Electronic – CANBUS multi-node communication fails when electing bus master

can

I'm managing a legacy system (created by my predecessors) which uses CANBUS. In the system there are multiple nodes, which are run by the MC9S08DZ60 microcontroller each. There are of course separate isolator and transceiver. Every node is configured to have a piece of unique hardware information, lets call it CANMAC.

The way the system is designed is that when the system makes a "cold start", nodes try to agree on themselves who is the bus master. They send with the same CANID (001) to the bus their CANMAC and listen on the bus. The node with highest CANMAC gets elected to bus master.

When there are small amount of nodes, everything is kind of ok. At least the election stops and bus master starts its job.

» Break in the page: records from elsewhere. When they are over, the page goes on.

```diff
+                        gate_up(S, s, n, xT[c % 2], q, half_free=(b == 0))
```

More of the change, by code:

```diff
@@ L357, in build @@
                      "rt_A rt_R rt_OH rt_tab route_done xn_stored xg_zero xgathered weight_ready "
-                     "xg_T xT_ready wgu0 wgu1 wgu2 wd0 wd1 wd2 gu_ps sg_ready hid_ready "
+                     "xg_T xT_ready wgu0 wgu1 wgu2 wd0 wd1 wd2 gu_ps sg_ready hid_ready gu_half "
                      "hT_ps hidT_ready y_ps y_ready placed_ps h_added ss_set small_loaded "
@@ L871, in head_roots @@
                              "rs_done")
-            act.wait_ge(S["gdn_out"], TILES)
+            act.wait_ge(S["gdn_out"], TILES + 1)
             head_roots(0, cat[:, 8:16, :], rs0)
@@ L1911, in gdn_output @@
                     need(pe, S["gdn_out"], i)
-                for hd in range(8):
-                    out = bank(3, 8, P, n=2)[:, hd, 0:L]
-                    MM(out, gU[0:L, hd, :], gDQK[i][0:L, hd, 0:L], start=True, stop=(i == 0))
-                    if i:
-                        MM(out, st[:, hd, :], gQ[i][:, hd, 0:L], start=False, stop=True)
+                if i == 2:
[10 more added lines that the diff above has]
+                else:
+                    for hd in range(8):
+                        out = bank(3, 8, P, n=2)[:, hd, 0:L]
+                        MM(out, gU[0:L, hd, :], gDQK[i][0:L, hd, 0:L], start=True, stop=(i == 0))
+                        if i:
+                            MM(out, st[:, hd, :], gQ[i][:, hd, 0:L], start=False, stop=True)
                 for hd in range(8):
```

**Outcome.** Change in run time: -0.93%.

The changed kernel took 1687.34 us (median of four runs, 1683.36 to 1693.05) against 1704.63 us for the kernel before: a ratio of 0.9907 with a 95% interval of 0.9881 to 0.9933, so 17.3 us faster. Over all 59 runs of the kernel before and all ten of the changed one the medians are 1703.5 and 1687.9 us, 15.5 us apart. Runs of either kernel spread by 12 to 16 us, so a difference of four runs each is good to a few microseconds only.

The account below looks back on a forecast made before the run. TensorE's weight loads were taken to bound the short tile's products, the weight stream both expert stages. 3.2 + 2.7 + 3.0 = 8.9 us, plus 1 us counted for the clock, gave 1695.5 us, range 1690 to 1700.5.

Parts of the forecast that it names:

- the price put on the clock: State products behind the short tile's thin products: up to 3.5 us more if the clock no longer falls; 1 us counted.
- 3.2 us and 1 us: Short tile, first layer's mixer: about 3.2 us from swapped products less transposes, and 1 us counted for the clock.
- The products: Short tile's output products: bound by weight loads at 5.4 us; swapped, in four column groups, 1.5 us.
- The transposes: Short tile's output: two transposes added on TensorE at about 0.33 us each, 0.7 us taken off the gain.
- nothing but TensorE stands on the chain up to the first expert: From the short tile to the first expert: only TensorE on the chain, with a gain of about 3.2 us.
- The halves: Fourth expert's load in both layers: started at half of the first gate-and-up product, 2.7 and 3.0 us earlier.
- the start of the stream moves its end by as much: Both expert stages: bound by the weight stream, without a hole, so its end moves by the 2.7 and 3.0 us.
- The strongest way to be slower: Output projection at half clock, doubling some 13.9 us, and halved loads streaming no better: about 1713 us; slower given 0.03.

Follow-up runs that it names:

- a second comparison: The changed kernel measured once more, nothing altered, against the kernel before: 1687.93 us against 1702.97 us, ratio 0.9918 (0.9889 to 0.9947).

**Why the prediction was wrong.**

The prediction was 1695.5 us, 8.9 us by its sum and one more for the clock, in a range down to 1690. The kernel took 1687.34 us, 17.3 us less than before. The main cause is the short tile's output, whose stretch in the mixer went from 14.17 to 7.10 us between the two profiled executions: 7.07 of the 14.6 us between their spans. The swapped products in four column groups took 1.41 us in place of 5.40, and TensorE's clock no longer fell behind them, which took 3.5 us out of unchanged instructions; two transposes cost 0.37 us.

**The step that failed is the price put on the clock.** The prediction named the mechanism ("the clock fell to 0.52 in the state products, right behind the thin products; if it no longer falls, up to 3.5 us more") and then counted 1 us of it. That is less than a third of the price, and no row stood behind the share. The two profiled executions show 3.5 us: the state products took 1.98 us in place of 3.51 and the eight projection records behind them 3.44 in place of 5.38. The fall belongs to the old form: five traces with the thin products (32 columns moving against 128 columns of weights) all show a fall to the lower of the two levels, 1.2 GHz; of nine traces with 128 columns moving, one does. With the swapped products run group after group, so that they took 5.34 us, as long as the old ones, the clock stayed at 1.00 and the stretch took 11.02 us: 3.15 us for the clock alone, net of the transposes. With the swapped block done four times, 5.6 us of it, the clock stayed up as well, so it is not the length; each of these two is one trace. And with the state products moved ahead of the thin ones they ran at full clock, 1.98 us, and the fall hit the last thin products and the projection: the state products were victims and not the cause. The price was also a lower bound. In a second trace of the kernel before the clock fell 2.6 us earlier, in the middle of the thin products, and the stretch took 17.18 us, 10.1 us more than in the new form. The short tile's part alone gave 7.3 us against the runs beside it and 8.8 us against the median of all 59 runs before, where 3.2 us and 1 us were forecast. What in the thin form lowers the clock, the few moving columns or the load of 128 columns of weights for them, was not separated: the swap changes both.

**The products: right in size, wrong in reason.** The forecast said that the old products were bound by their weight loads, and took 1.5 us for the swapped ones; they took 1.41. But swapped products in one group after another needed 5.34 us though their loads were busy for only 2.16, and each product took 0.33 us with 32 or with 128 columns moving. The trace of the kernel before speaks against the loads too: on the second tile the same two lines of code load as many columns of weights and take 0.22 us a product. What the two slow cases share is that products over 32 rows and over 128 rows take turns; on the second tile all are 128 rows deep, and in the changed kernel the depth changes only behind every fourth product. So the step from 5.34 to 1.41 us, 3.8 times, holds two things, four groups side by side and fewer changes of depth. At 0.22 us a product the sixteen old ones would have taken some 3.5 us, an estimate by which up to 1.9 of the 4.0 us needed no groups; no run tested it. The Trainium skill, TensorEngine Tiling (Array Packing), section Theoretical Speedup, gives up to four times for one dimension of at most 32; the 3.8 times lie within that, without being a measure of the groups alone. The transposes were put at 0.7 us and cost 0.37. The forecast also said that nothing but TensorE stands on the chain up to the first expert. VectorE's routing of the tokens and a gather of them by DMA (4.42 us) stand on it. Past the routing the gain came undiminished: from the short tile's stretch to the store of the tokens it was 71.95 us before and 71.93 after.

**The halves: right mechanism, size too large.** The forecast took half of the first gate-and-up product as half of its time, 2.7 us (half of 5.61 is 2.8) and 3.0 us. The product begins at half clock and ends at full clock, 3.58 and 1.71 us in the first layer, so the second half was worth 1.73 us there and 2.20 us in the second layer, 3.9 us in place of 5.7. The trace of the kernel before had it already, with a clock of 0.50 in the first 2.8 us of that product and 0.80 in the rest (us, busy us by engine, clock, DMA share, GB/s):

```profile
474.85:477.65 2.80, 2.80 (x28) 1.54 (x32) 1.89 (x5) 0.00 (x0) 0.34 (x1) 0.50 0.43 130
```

But with larger number of nodes the elections keep on going for ever. Because some nodes have not seen some other nodes and their higher CANMACs.

This is what I get into logs (I have obfuscated it a bit):

14531ms 001: "Valid election candidate message with CANMAC, 7 bytes payload"
14532ms 001: "Valid election candidate message with CANMAC, 7 bytes payload"
14532ms 000: ???                       00 08 00 00
14532ms 000: ???                       00 08 00 00
14533ms 000: ???                       00 08 00 00
14533ms 000: ???                       00 08 00 00
14533ms 000: ???                       00 08 00 00
14534ms 000: ???                       00 08 00 00
14534ms 000: ???                       00 08 00 00
14534ms 000: ???                       00 08 00 00
14534ms 000: ???                       00 08 00 00
14535ms 000: ???                       00 08 00 00
14535ms 000: ???                       00 08 00 00
14535ms 000: ???                       00 08 00 00
14536ms 000: ???                       00 08 00 00
14536ms 000: ???                       00 08 00 00
14536ms 000: ???                       00 08 00 00
14537ms 000: ???                       00 08 00 00
14537ms 001: "Valid election candidate message with CANMAC, 7 bytes payload"
14538ms 001: "Valid election candidate message with CANMAC, 7 bytes payload"

Now what I ask is:

Is it possible that these messages senders, while sending with the same CANID 001 almost at the same time, are able to circumvent the CANBUS natural collision avoidance/arbitration by broadcasting concurrently and essentially overrun bits on the bus causing unknown messages to form to observer?

Best Answer

Yeah it is possible that you get all manner of strange things if you send the same CAN identifier with different data, at the same time. This could result in error frames, because only the identifier part of the frame participates in bus arbitration.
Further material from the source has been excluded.